Women cry after receiving the news about the death of their relatives as they waited for them in Chad. / Photo: Reuters

People on the road out of Sudan's Darfur have few possessions. What many do carry is grief. Those arriving at the Chad border town of Adre were reporting a new surge in killings in West Darfur.

Many have been receiving news of their family members from fresh arrivals. Asiya, who fled with her mother and her sister's children, says she's been told her brother is dead. They can't find her father.

"They burned everything and took everything. We did not bring anything with us. We have only God and our clothes."

War between Sudan's army and the paramilitary Rapid Support Forces (RSF) has reignited what is seen as ethnic violence in Darfur.

Army base

In September, the United Nations High Commissioner for Human Rights, Volker Turk, said the RSF and allied militias had killed hundreds of people from Masalit communities.

Militias have previously denied engaging in ethnically targeted attacks and the RSF has said it was not involved in what it described as a tribal conflict.

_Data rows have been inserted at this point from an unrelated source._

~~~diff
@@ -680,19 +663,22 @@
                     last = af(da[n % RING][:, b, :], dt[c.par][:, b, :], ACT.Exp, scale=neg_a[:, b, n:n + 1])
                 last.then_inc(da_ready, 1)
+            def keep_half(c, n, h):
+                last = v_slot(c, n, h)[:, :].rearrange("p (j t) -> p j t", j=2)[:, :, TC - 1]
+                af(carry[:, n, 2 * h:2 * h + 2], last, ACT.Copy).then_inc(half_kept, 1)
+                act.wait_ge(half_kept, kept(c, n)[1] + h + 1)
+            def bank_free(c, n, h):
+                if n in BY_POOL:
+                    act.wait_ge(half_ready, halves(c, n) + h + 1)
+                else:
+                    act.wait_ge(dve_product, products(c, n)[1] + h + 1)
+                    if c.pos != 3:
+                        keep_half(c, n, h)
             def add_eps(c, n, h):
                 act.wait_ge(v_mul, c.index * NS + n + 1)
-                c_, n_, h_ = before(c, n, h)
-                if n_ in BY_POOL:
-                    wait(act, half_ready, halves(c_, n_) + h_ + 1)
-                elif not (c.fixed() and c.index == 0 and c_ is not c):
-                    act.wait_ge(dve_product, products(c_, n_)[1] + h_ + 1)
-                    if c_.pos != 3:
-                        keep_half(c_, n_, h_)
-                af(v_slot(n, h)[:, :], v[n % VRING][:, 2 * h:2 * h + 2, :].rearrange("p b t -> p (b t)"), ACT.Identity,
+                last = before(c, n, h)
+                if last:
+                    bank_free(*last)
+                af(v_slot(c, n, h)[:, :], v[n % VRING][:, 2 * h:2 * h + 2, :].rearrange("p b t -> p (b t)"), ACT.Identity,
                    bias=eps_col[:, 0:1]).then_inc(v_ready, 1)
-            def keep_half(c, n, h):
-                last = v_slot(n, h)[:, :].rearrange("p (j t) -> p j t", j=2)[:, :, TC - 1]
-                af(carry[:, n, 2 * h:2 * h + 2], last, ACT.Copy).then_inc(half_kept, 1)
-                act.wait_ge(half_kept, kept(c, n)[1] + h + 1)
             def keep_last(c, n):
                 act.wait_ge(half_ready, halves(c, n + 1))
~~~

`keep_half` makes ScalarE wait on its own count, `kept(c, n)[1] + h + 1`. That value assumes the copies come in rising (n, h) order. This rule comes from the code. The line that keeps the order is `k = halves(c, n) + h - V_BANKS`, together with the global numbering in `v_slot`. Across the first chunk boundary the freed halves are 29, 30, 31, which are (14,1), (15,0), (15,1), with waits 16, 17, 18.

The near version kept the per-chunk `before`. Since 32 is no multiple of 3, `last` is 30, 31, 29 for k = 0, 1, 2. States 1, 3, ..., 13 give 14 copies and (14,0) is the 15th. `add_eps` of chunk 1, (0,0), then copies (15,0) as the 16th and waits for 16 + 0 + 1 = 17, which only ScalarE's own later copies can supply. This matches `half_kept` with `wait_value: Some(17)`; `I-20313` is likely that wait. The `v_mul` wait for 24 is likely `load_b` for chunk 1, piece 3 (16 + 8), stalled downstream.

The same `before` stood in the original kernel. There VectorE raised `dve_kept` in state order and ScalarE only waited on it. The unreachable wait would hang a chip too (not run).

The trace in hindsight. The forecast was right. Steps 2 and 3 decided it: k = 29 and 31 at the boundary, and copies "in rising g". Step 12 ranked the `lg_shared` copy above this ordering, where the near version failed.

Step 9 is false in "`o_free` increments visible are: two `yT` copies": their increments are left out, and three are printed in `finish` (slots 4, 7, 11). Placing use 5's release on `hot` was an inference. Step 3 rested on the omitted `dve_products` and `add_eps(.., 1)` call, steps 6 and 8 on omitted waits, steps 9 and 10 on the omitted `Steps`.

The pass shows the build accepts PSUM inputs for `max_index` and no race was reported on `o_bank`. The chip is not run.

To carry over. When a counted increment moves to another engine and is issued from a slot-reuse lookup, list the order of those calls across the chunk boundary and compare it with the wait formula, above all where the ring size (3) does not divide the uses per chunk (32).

The refugees are mainly women and children, according to MSF. Photo: Reuters

Over the past week the RSF has taken over the main army base in West Darfur's state capital El Geneina. Three of those escaping to Chad said they had witnessed killings by militias and RSF fighters targeting the Masalit in Ardamata.

It's an outlying district where the army base and a camp for internally displaced people are located.

The RSF did not immediately respond to a Reuters' request for comment.

Robbed

Nabila Abdel Rahman says people in Ardamata were killed and displaced.

“Children are slaughtered, women’s money and belongings are robbed, and they can’t escape.”

Sudan's war has uprooted more than six million people. More than half a million of them have crossed into Chad, according to the International Organization for Migration. But renewed violence appears to have triggered a sharp increase.

Medecins Sans Frontieres said more people arrived in the first three days of November than across the entirety of the month before.

That's around 7,000 mainly women and children carrying with them stories of large-scale violence against civilians, the medical charity said.